- **WHAT IS EXPECTED**: Determine the number of lines in the data below that hold "else"; give nothing but that number.

- **EXERCISE DATA**:
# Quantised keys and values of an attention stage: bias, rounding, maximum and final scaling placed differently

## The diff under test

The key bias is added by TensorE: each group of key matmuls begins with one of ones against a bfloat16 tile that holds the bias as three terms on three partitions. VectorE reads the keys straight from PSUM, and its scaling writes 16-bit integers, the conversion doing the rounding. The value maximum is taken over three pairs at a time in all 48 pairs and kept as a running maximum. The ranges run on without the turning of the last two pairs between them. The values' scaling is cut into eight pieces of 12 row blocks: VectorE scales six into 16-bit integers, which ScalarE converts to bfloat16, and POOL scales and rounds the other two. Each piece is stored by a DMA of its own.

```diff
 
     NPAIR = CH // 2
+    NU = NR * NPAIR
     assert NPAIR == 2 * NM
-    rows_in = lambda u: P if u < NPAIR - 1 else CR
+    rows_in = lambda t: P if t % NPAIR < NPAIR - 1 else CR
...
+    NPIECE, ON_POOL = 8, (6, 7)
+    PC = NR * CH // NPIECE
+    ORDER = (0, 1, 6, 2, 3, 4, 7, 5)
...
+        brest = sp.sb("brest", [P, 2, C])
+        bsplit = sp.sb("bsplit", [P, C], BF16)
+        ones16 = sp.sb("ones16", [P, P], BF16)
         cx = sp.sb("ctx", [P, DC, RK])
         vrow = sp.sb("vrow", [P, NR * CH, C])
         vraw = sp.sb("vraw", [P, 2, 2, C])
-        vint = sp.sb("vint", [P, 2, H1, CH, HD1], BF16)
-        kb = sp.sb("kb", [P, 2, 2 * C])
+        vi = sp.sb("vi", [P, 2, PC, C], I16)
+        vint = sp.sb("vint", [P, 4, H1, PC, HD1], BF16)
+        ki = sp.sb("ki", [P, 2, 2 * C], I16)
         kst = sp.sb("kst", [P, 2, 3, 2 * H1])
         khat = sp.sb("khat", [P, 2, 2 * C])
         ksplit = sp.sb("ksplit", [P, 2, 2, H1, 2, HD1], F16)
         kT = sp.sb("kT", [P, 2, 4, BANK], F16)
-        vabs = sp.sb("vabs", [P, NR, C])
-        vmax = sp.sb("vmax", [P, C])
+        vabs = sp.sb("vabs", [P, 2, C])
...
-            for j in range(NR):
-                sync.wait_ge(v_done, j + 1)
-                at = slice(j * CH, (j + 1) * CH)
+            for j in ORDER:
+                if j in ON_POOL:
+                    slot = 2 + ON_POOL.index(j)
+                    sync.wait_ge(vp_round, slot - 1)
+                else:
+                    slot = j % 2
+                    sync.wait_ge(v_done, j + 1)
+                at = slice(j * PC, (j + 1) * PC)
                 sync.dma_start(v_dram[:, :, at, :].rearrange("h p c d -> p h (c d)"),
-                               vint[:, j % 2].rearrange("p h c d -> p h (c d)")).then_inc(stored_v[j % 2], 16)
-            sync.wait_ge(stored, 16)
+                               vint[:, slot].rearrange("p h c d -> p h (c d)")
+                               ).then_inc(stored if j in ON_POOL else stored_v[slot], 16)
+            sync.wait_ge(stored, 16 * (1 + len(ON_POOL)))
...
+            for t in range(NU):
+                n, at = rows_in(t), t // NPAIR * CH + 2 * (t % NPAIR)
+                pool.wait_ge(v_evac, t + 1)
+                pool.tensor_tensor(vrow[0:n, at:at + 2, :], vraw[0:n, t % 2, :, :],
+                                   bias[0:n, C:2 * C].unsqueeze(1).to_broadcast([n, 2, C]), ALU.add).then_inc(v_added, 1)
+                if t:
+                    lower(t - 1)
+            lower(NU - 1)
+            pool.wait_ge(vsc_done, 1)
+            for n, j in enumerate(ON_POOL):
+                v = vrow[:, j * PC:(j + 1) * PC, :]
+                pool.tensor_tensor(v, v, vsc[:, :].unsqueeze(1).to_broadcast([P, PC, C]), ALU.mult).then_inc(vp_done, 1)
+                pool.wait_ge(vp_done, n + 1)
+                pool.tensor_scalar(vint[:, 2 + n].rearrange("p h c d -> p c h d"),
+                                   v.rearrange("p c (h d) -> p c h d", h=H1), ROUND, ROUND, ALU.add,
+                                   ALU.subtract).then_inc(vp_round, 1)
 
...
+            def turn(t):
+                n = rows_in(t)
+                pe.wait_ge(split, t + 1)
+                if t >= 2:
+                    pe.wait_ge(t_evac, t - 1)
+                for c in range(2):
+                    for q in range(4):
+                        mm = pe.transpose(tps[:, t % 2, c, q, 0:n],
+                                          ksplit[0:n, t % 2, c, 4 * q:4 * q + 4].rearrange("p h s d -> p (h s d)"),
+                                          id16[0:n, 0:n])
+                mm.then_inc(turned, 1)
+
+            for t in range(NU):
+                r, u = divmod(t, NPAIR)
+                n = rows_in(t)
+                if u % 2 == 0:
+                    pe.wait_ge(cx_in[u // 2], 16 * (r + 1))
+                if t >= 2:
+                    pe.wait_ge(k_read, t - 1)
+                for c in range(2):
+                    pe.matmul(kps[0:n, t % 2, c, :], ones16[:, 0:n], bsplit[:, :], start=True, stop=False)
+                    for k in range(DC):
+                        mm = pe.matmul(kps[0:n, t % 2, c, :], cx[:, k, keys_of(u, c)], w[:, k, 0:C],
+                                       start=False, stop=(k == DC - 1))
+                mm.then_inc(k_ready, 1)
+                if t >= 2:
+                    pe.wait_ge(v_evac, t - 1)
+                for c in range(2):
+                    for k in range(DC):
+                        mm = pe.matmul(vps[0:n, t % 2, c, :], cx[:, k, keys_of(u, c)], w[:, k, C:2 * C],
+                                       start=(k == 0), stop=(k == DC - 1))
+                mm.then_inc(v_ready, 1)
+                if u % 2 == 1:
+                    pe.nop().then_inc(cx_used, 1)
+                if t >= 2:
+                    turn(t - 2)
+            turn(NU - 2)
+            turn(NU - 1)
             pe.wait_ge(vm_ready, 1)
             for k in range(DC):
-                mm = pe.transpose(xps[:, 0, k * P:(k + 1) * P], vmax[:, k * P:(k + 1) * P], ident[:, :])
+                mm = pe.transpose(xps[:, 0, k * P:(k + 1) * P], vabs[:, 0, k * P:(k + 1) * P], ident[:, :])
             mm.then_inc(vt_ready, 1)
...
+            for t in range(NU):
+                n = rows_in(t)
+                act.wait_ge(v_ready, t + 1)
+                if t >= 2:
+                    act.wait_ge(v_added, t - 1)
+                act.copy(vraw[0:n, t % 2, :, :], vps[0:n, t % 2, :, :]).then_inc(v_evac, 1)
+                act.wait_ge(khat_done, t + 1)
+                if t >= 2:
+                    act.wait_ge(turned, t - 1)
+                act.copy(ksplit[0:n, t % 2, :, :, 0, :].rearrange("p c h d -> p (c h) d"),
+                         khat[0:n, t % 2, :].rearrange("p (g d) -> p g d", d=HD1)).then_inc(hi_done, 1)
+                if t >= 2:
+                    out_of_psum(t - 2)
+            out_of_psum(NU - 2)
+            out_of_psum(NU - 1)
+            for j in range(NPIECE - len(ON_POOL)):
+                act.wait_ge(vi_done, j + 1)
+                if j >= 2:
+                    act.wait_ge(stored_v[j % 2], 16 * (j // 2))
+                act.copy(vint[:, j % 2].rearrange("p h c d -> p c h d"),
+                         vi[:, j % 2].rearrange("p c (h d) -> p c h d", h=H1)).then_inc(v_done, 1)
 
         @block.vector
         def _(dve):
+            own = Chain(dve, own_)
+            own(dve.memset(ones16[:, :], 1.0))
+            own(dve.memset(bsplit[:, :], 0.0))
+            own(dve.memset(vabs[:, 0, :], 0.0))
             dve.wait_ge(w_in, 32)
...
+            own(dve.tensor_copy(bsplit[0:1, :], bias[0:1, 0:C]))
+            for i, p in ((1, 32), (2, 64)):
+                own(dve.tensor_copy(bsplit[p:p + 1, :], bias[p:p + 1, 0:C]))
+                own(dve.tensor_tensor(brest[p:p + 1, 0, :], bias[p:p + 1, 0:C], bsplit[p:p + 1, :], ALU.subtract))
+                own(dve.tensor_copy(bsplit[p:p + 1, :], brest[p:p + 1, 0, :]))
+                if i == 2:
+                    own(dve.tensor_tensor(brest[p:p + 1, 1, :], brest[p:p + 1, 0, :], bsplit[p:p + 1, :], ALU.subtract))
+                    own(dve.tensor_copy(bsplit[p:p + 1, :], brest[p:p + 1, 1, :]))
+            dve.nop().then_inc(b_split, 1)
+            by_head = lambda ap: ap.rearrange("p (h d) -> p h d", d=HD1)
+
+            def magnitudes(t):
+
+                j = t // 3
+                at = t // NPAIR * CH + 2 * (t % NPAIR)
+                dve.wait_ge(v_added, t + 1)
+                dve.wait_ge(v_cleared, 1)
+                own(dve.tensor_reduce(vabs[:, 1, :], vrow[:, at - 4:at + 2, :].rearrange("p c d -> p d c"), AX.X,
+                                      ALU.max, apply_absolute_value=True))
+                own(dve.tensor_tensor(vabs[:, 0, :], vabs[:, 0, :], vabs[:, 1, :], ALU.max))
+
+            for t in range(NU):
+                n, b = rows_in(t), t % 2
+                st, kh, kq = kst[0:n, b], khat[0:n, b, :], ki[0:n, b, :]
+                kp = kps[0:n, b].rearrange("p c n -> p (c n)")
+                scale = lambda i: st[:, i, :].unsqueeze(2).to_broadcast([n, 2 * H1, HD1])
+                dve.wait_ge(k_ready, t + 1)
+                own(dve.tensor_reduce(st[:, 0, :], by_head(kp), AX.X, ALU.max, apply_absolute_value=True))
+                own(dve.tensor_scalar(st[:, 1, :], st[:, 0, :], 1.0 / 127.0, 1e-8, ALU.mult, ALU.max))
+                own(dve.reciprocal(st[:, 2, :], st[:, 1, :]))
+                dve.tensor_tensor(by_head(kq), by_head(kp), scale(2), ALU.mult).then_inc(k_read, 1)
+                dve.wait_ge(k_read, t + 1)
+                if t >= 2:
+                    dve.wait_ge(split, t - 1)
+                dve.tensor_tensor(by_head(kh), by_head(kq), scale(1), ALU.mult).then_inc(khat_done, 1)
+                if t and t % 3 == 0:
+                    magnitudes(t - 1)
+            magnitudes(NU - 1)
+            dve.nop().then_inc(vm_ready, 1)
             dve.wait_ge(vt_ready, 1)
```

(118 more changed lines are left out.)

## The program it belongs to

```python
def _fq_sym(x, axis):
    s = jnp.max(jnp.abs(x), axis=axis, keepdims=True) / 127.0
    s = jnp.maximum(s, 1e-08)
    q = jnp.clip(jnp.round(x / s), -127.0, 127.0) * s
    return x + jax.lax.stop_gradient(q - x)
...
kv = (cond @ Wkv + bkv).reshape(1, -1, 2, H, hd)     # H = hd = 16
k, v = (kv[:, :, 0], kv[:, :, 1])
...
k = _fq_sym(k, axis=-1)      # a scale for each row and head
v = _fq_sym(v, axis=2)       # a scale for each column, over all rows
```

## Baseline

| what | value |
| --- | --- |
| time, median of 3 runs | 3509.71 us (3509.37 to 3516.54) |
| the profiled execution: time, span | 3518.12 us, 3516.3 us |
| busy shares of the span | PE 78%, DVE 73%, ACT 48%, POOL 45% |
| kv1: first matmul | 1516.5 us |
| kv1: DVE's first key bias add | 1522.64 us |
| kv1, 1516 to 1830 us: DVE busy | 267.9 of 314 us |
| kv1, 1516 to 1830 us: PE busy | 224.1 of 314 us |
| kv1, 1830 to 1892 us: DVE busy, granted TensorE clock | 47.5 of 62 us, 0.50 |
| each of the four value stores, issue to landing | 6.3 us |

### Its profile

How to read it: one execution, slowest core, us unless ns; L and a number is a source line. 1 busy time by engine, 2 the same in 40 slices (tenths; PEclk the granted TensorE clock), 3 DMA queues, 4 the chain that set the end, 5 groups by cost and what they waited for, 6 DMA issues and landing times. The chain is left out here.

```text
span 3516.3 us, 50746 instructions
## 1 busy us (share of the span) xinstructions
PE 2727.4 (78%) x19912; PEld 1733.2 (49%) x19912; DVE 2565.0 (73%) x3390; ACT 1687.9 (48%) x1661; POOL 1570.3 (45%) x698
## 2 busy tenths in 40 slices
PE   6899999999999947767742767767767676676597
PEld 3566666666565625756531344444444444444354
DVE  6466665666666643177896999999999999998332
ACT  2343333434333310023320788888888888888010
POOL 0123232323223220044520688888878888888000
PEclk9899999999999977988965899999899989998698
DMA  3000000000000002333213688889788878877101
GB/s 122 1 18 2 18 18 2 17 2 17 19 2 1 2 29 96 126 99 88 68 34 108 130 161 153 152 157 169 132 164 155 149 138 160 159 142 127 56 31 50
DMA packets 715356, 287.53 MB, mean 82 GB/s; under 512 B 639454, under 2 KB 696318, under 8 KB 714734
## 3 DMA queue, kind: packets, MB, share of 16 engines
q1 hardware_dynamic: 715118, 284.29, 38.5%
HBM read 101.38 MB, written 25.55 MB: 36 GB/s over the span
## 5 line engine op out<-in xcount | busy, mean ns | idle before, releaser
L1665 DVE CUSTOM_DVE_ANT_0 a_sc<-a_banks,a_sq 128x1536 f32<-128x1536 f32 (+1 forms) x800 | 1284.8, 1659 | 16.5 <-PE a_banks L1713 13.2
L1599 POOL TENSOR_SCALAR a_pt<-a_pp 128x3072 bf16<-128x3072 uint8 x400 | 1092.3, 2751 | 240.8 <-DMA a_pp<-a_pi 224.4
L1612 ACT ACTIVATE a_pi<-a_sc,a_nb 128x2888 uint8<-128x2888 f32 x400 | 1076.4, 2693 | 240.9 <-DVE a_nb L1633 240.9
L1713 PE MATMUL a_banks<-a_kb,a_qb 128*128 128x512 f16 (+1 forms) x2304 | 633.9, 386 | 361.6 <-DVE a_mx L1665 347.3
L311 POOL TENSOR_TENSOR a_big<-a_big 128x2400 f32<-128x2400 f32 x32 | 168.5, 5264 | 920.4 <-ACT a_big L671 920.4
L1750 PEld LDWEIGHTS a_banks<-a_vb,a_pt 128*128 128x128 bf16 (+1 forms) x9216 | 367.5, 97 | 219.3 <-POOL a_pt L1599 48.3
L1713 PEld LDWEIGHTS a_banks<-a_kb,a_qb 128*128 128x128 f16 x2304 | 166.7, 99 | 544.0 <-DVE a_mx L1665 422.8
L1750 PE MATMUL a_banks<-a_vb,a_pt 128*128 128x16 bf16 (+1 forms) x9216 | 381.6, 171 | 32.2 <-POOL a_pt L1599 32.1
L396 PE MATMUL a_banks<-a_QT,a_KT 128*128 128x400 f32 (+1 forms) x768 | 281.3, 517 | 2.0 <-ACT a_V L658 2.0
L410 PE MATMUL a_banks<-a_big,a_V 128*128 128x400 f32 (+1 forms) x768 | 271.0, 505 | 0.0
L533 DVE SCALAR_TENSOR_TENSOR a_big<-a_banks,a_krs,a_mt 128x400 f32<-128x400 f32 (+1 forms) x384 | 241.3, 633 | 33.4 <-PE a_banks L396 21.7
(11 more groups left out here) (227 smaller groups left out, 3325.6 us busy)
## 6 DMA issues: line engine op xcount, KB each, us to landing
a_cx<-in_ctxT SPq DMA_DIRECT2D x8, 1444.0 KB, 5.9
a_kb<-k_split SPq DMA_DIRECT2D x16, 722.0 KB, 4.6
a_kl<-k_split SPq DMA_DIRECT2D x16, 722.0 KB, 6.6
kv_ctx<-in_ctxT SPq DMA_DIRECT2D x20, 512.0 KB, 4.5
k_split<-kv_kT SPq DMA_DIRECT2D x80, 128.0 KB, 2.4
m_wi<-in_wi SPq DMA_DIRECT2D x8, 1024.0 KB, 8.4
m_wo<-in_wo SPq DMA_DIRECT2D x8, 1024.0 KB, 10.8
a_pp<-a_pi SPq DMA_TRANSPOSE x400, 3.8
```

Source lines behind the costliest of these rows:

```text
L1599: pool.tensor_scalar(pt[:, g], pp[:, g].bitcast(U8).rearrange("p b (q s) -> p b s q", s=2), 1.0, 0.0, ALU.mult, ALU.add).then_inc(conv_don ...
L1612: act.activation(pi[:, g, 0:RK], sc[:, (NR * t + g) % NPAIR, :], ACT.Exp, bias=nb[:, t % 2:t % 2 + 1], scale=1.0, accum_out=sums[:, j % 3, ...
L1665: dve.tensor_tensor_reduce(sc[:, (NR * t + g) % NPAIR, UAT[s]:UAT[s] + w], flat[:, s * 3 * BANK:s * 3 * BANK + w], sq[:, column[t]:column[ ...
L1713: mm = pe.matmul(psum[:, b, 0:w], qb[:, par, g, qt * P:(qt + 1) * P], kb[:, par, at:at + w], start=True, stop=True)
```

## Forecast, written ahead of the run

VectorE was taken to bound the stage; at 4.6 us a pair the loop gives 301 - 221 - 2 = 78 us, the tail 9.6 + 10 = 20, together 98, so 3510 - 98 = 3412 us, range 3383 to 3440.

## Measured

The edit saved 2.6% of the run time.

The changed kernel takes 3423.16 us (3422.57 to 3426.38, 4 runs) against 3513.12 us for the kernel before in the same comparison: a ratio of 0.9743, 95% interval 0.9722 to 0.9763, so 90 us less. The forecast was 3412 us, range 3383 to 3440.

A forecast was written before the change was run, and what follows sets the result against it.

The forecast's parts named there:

--

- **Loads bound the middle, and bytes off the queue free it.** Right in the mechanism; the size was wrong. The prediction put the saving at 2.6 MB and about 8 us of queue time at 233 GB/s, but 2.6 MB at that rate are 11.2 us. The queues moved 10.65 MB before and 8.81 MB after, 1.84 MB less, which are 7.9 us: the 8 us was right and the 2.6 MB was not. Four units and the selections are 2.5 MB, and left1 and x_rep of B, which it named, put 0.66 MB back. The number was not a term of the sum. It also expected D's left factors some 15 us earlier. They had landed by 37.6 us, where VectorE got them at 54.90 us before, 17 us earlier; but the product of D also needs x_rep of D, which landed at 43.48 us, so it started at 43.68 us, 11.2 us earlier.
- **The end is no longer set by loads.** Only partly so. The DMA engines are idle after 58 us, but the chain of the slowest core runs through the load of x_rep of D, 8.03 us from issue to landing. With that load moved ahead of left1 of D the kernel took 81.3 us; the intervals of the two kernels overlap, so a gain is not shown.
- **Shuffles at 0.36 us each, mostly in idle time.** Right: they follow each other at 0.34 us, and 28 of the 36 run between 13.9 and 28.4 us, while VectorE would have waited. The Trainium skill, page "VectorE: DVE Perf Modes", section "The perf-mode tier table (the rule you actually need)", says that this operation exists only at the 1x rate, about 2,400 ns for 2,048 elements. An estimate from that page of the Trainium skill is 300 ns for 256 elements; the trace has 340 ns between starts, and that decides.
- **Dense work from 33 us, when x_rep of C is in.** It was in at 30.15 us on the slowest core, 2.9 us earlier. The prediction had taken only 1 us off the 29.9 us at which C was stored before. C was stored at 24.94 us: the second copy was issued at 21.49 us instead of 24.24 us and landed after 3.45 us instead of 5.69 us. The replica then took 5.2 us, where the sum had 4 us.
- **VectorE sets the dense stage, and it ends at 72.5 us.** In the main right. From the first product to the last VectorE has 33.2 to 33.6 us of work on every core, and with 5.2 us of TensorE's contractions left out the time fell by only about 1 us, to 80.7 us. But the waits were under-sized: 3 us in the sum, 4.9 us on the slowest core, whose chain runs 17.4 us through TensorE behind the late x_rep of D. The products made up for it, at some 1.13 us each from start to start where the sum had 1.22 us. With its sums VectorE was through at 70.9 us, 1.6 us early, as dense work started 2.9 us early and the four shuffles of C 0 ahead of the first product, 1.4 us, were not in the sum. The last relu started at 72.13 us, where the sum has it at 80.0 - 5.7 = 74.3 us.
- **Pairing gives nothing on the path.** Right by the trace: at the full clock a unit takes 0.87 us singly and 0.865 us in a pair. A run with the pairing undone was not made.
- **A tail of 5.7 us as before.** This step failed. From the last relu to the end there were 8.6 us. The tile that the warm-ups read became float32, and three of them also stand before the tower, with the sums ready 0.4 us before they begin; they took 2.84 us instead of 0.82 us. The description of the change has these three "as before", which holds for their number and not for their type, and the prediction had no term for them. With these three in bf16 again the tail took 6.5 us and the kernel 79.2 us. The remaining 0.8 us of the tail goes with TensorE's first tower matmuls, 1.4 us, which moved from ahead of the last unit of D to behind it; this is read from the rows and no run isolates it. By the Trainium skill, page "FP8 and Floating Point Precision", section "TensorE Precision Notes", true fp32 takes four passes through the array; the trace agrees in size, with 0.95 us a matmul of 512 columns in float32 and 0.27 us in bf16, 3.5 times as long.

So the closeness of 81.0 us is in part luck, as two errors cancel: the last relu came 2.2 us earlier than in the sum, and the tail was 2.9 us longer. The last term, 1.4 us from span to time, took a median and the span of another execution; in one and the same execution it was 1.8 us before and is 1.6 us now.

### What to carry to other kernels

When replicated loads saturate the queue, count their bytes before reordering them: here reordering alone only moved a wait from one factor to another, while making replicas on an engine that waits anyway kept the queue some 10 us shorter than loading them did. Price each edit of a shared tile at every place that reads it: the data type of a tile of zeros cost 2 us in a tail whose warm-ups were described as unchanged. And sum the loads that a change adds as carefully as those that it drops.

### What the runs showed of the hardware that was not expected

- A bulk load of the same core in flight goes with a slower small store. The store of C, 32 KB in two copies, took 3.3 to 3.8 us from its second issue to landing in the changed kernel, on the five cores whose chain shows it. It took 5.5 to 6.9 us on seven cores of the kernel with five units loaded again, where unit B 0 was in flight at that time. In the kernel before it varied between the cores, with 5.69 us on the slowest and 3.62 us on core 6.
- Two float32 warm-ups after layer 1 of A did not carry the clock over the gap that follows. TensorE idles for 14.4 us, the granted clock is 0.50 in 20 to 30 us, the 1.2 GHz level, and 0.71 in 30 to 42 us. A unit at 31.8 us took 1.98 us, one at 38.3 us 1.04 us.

- **OUTPUT FOR THIS TASK**: 4